Winner,
Agreed. I was with you right up to when you typed this bit...
Most of the Romans who made it to the New World are soldiers, not farmers, fishermen, hunters or craftsmen. They don't know how to survive in this strange land.
The legions of Rome - from before the Marian Reforms, through the long death of the Republic, and up through 3rd Century CE - were simply crammed full of men with "civilian" skill sets. Hell, after the legions morphed from short service conscripts to long service professionals, you had a better chance of joining if you already were a craftsman of some sort.

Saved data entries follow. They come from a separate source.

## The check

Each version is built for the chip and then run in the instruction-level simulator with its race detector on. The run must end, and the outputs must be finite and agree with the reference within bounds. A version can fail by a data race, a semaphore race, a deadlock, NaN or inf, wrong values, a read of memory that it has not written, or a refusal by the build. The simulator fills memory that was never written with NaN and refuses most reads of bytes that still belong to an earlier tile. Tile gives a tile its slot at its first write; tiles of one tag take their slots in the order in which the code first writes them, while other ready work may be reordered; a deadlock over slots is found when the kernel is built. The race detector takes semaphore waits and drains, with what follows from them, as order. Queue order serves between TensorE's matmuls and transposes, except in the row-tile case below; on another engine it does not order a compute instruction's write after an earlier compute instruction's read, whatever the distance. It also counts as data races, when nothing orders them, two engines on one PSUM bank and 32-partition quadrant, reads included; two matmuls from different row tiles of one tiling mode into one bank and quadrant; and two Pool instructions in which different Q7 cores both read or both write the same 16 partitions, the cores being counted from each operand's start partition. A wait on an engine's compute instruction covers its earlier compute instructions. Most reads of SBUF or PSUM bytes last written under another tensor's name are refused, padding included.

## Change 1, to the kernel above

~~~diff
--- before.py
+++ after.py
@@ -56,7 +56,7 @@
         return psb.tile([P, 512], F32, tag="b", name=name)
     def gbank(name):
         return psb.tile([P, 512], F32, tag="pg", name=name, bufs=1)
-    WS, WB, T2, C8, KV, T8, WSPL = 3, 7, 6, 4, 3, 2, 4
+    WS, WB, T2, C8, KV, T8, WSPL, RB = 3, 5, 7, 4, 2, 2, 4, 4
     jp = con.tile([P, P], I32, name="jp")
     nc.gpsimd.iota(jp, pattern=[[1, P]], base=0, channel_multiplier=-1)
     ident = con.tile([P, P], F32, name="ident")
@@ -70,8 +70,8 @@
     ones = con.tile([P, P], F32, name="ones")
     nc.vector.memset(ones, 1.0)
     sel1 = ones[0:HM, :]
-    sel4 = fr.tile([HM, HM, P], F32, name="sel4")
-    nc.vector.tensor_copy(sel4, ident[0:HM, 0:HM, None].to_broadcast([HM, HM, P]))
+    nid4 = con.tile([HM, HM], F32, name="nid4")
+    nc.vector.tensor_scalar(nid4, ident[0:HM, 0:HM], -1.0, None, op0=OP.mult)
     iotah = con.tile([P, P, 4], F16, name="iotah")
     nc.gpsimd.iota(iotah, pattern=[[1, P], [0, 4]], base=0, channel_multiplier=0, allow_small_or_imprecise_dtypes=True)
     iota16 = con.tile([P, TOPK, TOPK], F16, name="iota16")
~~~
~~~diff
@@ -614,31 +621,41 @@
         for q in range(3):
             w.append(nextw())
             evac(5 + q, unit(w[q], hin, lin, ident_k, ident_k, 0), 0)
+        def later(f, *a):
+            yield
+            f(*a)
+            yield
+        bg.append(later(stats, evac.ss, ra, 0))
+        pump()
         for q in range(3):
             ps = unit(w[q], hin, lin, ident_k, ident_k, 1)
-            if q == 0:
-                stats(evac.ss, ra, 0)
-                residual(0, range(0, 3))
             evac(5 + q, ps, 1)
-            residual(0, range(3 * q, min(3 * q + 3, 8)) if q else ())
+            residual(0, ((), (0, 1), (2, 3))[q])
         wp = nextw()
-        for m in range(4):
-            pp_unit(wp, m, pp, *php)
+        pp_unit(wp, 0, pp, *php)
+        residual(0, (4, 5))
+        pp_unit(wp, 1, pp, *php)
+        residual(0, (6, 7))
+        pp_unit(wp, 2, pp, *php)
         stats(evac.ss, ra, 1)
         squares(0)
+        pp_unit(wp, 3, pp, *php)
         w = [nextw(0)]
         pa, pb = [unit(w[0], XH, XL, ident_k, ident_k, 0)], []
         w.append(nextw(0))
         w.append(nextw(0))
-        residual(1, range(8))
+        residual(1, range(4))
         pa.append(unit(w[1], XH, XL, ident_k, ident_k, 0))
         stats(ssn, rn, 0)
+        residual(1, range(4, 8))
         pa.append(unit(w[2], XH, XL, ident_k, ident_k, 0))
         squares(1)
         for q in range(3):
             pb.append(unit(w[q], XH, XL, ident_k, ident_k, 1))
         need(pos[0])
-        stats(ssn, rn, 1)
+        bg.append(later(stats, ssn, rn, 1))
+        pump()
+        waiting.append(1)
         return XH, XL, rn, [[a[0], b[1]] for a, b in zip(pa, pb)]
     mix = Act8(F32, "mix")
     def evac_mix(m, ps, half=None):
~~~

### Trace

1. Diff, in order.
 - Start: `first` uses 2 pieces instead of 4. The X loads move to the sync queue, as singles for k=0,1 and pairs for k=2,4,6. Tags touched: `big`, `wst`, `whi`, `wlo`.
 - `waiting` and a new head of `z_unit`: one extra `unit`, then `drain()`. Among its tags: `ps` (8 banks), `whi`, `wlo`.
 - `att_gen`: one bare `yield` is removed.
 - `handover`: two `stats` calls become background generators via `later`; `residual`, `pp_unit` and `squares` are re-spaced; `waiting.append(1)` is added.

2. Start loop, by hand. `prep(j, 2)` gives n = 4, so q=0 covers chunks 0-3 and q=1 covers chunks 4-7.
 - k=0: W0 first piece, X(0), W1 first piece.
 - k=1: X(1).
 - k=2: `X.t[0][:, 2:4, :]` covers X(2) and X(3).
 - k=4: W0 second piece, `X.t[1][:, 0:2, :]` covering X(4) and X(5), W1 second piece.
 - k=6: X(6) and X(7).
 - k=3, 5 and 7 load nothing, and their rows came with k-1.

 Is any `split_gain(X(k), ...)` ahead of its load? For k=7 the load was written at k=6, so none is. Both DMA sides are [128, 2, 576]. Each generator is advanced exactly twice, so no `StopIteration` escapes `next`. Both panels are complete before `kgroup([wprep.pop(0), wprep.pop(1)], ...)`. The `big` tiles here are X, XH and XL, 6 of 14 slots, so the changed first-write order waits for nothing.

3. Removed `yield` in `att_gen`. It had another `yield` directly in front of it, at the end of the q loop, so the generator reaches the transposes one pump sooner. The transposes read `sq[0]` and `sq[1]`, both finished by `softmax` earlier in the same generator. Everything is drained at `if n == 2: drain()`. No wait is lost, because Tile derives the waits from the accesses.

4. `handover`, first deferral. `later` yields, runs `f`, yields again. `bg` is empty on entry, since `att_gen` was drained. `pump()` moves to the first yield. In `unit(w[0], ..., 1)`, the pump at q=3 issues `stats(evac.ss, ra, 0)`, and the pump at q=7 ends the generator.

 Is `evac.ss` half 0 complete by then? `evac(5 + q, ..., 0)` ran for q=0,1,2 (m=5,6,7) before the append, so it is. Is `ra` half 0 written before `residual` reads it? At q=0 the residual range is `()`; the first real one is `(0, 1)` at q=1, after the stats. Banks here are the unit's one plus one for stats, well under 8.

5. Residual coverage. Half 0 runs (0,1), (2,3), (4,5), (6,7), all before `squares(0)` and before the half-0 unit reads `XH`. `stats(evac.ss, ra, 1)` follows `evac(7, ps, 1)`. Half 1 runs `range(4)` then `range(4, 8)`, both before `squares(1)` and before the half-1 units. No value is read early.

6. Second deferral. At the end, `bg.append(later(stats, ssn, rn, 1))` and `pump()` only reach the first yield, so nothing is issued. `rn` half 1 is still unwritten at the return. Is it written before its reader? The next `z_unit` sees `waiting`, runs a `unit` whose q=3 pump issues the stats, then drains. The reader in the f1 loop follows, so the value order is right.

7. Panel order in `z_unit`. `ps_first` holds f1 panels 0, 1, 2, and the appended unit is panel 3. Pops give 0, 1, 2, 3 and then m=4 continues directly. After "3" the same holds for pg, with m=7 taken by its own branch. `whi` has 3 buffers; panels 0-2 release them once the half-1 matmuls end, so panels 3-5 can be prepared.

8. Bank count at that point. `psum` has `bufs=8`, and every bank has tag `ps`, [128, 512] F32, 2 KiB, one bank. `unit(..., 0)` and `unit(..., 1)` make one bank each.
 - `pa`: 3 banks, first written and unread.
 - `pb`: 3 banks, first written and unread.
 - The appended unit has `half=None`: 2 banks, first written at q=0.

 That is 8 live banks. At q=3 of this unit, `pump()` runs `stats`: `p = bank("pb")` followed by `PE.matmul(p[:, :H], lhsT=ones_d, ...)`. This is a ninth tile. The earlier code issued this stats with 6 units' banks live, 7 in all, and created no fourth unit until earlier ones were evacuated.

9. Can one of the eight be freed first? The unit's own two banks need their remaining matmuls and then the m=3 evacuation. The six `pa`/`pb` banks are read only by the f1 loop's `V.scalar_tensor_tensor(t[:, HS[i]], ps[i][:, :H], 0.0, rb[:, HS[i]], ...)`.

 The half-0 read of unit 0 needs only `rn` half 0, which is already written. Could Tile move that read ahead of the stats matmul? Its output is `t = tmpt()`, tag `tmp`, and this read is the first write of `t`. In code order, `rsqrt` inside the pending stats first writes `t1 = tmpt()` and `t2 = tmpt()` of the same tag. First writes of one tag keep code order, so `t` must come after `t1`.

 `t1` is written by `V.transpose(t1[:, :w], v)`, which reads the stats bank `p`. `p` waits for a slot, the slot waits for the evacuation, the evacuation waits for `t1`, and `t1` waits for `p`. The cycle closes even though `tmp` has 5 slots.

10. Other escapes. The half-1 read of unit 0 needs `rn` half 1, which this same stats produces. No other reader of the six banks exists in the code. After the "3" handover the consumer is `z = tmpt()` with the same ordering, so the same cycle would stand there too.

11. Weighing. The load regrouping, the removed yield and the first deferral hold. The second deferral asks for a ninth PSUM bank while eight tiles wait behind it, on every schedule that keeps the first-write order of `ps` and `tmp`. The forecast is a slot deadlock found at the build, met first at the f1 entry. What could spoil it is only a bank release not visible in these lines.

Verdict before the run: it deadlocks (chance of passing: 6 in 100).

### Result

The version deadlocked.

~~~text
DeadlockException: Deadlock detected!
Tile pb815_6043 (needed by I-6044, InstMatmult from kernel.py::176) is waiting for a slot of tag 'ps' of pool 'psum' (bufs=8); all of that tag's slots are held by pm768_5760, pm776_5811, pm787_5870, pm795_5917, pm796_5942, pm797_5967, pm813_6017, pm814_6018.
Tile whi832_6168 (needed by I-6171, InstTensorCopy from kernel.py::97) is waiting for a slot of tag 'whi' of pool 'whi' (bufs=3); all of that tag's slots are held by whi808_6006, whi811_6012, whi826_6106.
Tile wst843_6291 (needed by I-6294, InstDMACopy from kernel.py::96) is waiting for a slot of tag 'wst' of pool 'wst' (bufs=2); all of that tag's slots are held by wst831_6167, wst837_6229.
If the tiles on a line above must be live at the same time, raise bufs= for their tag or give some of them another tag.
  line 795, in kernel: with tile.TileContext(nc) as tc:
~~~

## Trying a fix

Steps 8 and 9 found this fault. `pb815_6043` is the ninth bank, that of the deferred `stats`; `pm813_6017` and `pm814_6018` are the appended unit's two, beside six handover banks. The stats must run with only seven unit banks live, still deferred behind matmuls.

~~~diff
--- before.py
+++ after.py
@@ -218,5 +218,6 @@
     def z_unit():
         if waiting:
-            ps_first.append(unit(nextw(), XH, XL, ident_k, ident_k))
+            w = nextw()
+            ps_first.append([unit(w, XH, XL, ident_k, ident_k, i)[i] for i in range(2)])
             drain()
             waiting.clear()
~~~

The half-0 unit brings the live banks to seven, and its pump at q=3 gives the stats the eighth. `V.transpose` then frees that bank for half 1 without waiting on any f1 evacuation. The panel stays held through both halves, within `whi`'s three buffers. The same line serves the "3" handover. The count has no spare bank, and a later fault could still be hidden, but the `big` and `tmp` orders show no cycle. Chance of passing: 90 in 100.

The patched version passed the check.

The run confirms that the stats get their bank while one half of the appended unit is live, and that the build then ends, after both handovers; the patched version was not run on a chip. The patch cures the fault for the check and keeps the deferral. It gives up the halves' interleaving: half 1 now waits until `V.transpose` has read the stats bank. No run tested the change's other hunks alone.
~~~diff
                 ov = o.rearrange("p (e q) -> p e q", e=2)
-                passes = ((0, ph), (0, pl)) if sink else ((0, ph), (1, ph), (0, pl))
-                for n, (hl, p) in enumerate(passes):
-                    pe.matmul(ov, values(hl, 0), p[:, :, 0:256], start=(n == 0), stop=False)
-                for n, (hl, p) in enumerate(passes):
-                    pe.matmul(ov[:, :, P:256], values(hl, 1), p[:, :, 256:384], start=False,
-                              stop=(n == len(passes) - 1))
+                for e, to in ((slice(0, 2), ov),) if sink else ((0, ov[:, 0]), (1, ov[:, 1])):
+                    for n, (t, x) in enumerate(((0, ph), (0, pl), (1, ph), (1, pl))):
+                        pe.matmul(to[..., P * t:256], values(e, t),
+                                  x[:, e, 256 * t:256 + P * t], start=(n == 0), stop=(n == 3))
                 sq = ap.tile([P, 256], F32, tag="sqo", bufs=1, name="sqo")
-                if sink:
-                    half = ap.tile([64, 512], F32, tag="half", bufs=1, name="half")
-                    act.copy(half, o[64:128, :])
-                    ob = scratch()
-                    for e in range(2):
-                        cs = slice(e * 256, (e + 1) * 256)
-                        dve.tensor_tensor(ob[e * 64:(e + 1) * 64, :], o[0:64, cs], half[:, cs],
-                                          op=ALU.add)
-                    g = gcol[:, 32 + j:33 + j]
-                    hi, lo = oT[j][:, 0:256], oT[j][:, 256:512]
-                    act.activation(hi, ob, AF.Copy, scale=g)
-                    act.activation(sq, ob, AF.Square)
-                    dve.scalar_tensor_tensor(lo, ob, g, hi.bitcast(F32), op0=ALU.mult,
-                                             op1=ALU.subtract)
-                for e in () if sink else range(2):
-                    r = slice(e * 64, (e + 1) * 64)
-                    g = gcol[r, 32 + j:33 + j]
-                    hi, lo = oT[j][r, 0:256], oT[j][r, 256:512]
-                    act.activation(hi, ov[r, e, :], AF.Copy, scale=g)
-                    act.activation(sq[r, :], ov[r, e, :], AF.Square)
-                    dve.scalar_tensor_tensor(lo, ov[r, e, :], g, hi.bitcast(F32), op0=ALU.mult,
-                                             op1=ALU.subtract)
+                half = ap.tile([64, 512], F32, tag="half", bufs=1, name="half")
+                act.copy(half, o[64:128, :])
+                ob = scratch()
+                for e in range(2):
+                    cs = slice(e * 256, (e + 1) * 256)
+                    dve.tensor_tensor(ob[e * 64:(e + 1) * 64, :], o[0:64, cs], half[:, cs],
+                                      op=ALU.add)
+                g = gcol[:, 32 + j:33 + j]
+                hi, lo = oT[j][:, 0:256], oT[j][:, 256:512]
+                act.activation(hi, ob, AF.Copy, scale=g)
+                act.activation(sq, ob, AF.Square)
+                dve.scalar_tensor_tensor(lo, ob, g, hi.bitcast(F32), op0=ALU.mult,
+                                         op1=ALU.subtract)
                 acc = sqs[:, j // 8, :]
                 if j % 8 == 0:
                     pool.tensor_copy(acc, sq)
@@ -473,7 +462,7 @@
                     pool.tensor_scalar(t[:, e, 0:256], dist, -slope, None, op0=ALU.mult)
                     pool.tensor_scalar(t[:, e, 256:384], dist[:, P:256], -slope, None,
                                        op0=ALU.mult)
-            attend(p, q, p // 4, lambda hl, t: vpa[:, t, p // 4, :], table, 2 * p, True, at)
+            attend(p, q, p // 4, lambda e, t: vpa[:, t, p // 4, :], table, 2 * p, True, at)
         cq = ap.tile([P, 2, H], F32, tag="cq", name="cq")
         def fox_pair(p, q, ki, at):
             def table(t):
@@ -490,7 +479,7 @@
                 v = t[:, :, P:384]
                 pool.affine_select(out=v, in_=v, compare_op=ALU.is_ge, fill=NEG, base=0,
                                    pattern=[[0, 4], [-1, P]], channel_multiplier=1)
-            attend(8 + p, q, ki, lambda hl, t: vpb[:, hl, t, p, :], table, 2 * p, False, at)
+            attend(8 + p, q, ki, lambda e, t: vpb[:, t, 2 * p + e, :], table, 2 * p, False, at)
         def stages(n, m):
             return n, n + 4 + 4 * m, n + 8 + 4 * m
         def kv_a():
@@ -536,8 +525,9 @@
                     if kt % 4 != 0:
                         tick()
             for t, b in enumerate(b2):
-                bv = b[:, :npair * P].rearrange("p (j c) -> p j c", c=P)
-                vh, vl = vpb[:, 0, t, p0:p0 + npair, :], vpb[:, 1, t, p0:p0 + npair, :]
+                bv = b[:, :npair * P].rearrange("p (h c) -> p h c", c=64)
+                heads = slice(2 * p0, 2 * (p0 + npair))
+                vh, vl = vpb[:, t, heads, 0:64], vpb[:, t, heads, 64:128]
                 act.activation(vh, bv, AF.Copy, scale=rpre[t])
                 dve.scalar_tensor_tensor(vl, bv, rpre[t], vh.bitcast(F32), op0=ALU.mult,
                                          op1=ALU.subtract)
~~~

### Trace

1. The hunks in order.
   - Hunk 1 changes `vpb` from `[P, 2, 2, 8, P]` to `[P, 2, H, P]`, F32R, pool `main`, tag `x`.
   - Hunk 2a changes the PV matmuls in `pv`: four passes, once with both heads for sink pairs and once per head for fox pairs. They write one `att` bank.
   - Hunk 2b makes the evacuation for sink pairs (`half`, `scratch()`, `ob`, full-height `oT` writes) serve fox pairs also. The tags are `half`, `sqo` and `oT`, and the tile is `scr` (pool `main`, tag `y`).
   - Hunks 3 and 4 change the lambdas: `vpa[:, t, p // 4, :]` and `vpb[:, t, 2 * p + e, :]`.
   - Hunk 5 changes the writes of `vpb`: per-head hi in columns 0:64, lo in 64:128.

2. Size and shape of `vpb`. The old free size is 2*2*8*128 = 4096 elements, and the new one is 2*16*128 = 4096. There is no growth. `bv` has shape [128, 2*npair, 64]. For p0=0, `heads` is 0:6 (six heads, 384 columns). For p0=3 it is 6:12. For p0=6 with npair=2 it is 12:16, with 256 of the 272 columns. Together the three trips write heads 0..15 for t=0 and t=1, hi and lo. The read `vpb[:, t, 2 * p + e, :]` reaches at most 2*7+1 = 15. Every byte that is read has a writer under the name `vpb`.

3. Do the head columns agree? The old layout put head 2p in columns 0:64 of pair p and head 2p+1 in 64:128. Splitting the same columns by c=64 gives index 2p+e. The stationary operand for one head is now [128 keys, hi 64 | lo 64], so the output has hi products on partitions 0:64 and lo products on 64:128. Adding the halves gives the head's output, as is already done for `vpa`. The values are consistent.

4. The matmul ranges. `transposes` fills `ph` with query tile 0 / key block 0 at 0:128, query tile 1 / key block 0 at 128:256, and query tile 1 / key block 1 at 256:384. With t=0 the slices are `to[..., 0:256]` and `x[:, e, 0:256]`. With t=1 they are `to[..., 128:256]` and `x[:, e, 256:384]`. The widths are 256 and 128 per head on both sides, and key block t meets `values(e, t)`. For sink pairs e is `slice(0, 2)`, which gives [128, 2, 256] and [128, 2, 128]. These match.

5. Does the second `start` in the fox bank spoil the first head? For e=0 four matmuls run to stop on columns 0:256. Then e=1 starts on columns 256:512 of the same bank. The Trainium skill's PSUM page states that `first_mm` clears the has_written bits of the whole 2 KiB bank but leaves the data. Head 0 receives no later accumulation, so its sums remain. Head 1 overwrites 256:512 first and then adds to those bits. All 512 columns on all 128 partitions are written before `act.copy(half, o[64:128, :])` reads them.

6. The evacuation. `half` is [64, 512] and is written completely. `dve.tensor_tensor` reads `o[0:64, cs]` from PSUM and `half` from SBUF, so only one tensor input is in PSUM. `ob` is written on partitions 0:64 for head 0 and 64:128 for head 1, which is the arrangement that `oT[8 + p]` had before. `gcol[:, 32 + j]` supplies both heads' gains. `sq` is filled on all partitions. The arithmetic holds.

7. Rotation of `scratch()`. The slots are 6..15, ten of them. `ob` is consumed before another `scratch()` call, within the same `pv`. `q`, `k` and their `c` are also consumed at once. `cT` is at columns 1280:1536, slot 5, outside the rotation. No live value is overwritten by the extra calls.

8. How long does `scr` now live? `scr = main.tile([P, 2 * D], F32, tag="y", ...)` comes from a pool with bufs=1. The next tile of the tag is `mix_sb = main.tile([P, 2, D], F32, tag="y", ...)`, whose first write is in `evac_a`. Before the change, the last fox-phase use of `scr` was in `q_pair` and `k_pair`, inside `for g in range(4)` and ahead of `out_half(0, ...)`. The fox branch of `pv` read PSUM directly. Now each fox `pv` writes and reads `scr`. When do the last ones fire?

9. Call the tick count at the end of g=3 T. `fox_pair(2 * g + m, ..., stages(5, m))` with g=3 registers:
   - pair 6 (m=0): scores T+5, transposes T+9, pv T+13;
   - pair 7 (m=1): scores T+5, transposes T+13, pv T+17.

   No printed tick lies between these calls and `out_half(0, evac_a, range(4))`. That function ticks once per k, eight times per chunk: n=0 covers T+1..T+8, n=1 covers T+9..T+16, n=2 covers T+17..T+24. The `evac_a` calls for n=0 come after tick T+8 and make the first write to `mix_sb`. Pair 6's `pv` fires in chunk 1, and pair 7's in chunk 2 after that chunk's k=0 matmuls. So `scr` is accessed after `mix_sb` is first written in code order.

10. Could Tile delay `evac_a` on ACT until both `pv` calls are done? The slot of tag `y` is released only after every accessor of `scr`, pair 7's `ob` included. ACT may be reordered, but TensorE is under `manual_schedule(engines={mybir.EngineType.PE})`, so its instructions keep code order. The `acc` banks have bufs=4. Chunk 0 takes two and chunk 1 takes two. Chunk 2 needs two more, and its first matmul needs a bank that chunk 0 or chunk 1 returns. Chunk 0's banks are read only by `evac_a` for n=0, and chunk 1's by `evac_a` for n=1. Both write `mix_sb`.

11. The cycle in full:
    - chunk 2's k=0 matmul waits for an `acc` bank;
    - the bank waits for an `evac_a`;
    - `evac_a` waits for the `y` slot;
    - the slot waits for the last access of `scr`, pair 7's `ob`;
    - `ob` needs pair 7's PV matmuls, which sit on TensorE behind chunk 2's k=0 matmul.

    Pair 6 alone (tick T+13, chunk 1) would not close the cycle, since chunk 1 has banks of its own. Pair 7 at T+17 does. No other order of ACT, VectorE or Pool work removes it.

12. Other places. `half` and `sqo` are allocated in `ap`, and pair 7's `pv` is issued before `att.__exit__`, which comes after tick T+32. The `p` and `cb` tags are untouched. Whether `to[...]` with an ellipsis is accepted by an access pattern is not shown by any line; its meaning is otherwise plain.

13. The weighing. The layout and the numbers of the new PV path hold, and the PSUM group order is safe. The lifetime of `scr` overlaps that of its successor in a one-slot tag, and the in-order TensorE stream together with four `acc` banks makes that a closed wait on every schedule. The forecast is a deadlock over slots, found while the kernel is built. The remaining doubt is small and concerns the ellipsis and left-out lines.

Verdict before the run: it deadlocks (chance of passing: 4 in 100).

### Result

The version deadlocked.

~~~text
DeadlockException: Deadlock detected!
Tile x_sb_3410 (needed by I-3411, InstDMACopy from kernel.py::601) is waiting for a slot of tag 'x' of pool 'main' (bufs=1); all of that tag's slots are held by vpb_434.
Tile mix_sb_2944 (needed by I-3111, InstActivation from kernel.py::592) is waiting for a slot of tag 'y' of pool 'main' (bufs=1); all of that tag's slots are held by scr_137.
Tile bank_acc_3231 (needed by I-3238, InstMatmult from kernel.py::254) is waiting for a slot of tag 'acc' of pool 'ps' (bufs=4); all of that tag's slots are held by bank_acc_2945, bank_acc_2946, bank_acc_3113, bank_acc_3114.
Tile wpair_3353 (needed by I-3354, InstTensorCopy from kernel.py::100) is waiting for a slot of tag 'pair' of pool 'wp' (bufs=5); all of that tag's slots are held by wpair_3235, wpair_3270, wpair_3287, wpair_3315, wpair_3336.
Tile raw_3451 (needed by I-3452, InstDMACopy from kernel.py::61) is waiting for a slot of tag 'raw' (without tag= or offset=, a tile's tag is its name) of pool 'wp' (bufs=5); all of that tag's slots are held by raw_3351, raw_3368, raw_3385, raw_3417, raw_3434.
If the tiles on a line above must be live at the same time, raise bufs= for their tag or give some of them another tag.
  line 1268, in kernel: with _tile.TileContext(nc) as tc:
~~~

You name it and a legion could do it; butchering, baking, or candlestick making. They grew or raised a big part of their own food, only buying bulk grains from suppliers. They made their own clothes, armor, and footwear. They had their own blacksmiths, foundaries, and factories. (Even now we still find buried caches of iron nails near legion forts that weigh in the tons. Keeping the boys busy making nails was apparently one Roman cure for the
cafard.) They cut timber, made lumber, quarried stone, fired kilns, and performed hundreds of other tasks.
I'd have trouble believing a thousand or so ordinary Roman citizens would possess enough skills to recreate their homes after a shipwreck. However, I'd have no trouble believing that a thousand legionnaires could so.
I do have lots of touble with this "caught in a storm off Iberia, end up in the Carribean" POD however. It's too far and would take too much time. A storm of enough severity and length to do the job would also be strong enough and long enough to sink a classical vessel well before it crossed the Atlantic.
And somehow landing in South America is even more implausible. Check the latitudes, you'll have to be well south of Morocco before you're "even" with South America and then you'd be in the "horse" latitudes. Storms blow out of that region, not into it.
A lucky or nearly fatal voyage for a merchant that opens the Canaries route across the Atlantic and starts a trickle of trade? Maybe. Thousands of refugee Carthaginians or the XXth Legion being blown off course to the New World? Never.